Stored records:
--- START ---

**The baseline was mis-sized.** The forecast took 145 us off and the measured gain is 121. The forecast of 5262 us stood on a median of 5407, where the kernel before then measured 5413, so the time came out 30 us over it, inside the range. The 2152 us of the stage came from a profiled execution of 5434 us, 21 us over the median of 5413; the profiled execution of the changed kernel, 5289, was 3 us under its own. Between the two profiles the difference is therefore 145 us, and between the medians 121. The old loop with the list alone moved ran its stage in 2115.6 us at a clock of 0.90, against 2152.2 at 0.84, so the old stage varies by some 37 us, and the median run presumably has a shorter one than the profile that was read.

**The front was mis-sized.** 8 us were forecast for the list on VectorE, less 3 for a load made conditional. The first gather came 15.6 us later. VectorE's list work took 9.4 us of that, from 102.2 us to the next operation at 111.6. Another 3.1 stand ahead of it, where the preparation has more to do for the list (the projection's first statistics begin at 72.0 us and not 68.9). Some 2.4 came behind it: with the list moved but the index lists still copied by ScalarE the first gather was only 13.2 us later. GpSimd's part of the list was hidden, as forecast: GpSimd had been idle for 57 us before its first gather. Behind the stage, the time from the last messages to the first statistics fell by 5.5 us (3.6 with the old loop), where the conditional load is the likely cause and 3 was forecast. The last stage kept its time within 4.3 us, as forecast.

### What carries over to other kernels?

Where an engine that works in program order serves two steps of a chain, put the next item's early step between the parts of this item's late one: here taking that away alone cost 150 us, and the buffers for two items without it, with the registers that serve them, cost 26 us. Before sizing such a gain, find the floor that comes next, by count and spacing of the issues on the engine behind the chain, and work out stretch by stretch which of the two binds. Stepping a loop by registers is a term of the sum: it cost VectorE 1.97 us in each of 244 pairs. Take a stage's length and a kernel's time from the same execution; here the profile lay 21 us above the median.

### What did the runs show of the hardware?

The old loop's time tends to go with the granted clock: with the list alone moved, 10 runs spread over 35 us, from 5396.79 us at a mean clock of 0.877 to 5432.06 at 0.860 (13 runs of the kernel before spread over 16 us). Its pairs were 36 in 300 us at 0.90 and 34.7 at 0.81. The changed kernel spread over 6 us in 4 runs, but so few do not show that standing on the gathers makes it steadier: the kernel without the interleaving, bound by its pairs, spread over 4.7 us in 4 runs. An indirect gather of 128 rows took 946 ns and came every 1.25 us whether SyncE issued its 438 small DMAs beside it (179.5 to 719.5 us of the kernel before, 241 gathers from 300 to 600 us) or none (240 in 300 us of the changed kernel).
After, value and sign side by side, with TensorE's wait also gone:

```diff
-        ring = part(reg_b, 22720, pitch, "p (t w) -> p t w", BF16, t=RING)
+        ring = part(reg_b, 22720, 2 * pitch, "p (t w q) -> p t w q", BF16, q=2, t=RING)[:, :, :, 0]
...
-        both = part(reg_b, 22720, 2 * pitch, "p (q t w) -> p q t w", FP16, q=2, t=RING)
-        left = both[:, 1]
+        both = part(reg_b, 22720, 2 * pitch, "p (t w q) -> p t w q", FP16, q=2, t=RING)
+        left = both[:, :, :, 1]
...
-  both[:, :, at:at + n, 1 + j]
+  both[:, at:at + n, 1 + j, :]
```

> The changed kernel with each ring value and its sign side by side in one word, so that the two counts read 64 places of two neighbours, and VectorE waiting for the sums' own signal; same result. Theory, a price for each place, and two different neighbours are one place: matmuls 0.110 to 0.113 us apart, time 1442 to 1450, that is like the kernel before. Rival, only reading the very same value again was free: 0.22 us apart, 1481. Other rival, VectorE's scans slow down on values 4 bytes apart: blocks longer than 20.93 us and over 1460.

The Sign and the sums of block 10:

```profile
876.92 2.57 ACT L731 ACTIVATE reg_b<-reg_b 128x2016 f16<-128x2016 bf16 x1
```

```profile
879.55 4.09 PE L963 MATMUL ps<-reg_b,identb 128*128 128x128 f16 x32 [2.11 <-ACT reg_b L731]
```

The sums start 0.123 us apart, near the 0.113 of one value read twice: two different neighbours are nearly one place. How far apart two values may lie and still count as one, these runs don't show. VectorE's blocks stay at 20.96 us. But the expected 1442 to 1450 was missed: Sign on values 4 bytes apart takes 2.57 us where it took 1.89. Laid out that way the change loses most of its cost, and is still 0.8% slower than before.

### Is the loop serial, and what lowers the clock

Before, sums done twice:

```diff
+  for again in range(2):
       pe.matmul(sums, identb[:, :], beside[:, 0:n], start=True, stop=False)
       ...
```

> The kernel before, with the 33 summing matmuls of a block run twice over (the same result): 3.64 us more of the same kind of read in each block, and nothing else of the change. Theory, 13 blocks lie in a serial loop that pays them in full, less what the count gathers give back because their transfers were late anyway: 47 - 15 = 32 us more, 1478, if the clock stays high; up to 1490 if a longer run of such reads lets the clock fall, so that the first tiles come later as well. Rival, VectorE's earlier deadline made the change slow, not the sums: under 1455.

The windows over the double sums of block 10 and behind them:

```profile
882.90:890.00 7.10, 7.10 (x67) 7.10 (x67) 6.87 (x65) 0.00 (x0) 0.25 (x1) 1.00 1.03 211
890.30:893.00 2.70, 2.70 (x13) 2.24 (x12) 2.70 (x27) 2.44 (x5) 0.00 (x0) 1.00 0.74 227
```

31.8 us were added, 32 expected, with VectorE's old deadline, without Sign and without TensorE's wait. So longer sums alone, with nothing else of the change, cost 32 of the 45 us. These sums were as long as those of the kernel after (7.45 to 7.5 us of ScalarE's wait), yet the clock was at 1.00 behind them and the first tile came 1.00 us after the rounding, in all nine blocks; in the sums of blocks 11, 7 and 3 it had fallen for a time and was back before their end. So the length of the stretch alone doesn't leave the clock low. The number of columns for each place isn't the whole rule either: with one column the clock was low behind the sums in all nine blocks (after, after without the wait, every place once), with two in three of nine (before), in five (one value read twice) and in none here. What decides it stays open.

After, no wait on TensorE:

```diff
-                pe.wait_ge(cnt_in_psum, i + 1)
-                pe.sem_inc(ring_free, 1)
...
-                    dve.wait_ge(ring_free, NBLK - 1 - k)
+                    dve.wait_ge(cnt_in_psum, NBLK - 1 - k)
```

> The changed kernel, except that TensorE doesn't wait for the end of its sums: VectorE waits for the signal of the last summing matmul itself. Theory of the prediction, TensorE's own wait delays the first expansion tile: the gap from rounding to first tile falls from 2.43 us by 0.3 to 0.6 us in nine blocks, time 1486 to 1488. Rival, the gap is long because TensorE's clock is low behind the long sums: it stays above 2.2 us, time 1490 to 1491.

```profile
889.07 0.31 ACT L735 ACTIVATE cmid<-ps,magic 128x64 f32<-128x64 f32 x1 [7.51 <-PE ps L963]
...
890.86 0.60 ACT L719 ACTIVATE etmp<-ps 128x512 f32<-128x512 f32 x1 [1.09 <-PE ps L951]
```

--- END ---

#### Task goal:
An exact reproduction of all the entries above is the expected answer.

#### Answer box:
**The baseline was mis-sized.** The forecast took 145 us off and the measured gain is 121. The forecast of 5262 us stood on a median of 5407, where the kernel before then measured 5413, so the time came out 30 us over it, inside the range. The 2152 us of the stage came from a profiled execution of 5434 us, 21 us over the median of 5413; the profiled execution of the changed kernel, 5289, was 3 us under its own. Between the two profiles the difference is therefore 145 us, and between the medians 121. The old loop with the list alone moved ran its stage in 2115.6 us at a clock of 0.90, against 2152.2 at 0.84, so the old stage varies by some 37 us, and the median run presumably has a shorter one than the profile that was read.

**The front was mis-sized.** 8 us were forecast for the list on VectorE, less 3 for a load made conditional. The first gather came 15.6 us later. VectorE's list work took 9.4 us of that, from 102.2 us to the next operation at 111.6. Another 3.1 stand ahead of it, where the preparation has more to do for the list (the projection's first statistics begin at 72.0 us and not 68.9). Some 2.4 came behind it: with the list moved but the index lists still copied by ScalarE the first gather was only 13.2 us later. GpSimd's part of the list was hidden, as forecast: GpSimd had been idle for 57 us before its first gather. Behind the stage, the time from the last messages to the first statistics fell by 5.5 us (3.6 with the old loop), where the conditional load is the likely cause and 3 was forecast. The last stage kept its time within 4.3 us, as forecast.

### What carries over to other kernels?

Where an engine that works in program order serves two steps of a chain, put the next item's early step between the parts of this item's late one: here taking that away alone cost 150 us, and the buffers for two items without it, with the registers that serve them, cost 26 us. Before sizing such a gain, find the floor that comes next, by count and spacing of the issues on the engine behind the chain, and work out stretch by stretch which of the two binds. Stepping a loop by registers is a term of the sum: it cost VectorE 1.97 us in each of 244 pairs. Take a stage's length and a kernel's time from the same execution; here the profile lay 21 us above the median.

### What did the runs show of the hardware?

The old loop's time tends to go with the granted clock: with the list alone moved, 10 runs spread over 35 us, from 5396.79 us at a mean clock of 0.877 to 5432.06 at 0.860 (13 runs of the kernel before spread over 16 us). Its pairs were 36 in 300 us at 0.90 and 34.7 at 0.81. The changed kernel spread over 6 us in 4 runs, but so few do not show that standing on the gathers makes it steadier: the kernel without the interleaving, bound by its pairs, spread over 4.7 us in 4 runs. An indirect gather of 128 rows took 946 ns and came every 1.25 us whether SyncE issued its 438 small DMAs beside it (179.5 to 719.5 us of the kernel before, 241 gathers from 300 to 600 us) or none (240 in 300 us of the changed kernel).
After, value and sign side by side, with TensorE's wait also gone:

```diff
-        ring = part(reg_b, 22720, pitch, "p (t w) -> p t w", BF16, t=RING)
+        ring = part(reg_b, 22720, 2 * pitch, "p (t w q) -> p t w q", BF16, q=2, t=RING)[:, :, :, 0]
...
-        both = part(reg_b, 22720, 2 * pitch, "p (q t w) -> p q t w", FP16, q=2, t=RING)
-        left = both[:, 1]
+        both = part(reg_b, 22720, 2 * pitch, "p (t w q) -> p t w q", FP16, q=2, t=RING)
+        left = both[:, :, :, 1]
...
-  both[:, :, at:at + n, 1 + j]
+  both[:, at:at + n, 1 + j, :]
```

> The changed kernel with each ring value and its sign side by side in one word, so that the two counts read 64 places of two neighbours, and VectorE waiting for the sums' own signal; same result. Theory, a price for each place, and two different neighbours are one place: matmuls 0.110 to 0.113 us apart, time 1442 to 1450, that is like the kernel before. Rival, only reading the very same value again was free: 0.22 us apart, 1481. Other rival, VectorE's scans slow down on values 4 bytes apart: blocks longer than 20.93 us and over 1460.

The Sign and the sums of block 10:

```profile
876.92 2.57 ACT L731 ACTIVATE reg_b<-reg_b 128x2016 f16<-128x2016 bf16 x1
```

```profile
879.55 4.09 PE L963 MATMUL ps<-reg_b,identb 128*128 128x128 f16 x32 [2.11 <-ACT reg_b L731]
```

The sums start 0.123 us apart, near the 0.113 of one value read twice: two different neighbours are nearly one place. How far apart two values may lie and still count as one, these runs don't show. VectorE's blocks stay at 20.96 us. But the expected 1442 to 1450 was missed: Sign on values 4 bytes apart takes 2.57 us where it took 1.89. Laid out that way the change loses most of its cost, and is still 0.8% slower than before.

### Is the loop serial, and what lowers the clock

Before, sums done twice:

```diff
+  for again in range(2):
       pe.matmul(sums, identb[:, :], beside[:, 0:n], start=True, stop=False)
       ...
```

> The kernel before, with the 33 summing matmuls of a block run twice over (the same result): 3.64 us more of the same kind of read in each block, and nothing else of the change. Theory, 13 blocks lie in a serial loop that pays them in full, less what the count gathers give back because their transfers were late anyway: 47 - 15 = 32 us more, 1478, if the clock stays high; up to 1490 if a longer run of such reads lets the clock fall, so that the first tiles come later as well. Rival, VectorE's earlier deadline made the change slow, not the sums: under 1455.

The windows over the double sums of block 10 and behind them:

```profile
882.90:890.00 7.10, 7.10 (x67) 7.10 (x67) 6.87 (x65) 0.00 (x0) 0.25 (x1) 1.00 1.03 211
890.30:893.00 2.70, 2.70 (x13) 2.24 (x12) 2.70 (x27) 2.44 (x5) 0.00 (x0) 1.00 0.74 227
```

31.8 us were added, 32 expected, with VectorE's old deadline, without Sign and without TensorE's wait. So longer sums alone, with nothing else of the change, cost 32 of the 45 us. These sums were as long as those of the kernel after (7.45 to 7.5 us of ScalarE's wait), yet the clock was at 1.00 behind them and the first tile came 1.00 us after the rounding, in all nine blocks; in the sums of blocks 11, 7 and 3 it had fallen for a time and was back before their end. So the length of the stretch alone doesn't leave the clock low. The number of columns for each place isn't the whole rule either: with one column the clock was low behind the sums in all nine blocks (after, after without the wait, every place once), with two in three of nine (before), in five (one value read twice) and in none here. What decides it stays open.

After, no wait on TensorE:

```diff
-                pe.wait_ge(cnt_in_psum, i + 1)
-                pe.sem_inc(ring_free, 1)
...
-                    dve.wait_ge(ring_free, NBLK - 1 - k)
+                    dve.wait_ge(cnt_in_psum, NBLK - 1 - k)
```

> The changed kernel, except that TensorE doesn't wait for the end of its sums: VectorE waits for the signal of the last summing matmul itself. Theory of the prediction, TensorE's own wait delays the first expansion tile: the gap from rounding to first tile falls from 2.43 us by 0.3 to 0.6 us in nine blocks, time 1486 to 1488. Rival, the gap is long because TensorE's clock is low behind the long sums: it stays above 2.2 us, time 1490 to 1491.

```profile
889.07 0.31 ACT L735 ACTIVATE cmid<-ps,magic 128x64 f32<-128x64 f32 x1 [7.51 <-PE ps L963]
...
890.86 0.60 ACT L719 ACTIVATE etmp<-ps 128x512 f32<-128x512 f32 x1 [1.09 <-PE ps L951]
```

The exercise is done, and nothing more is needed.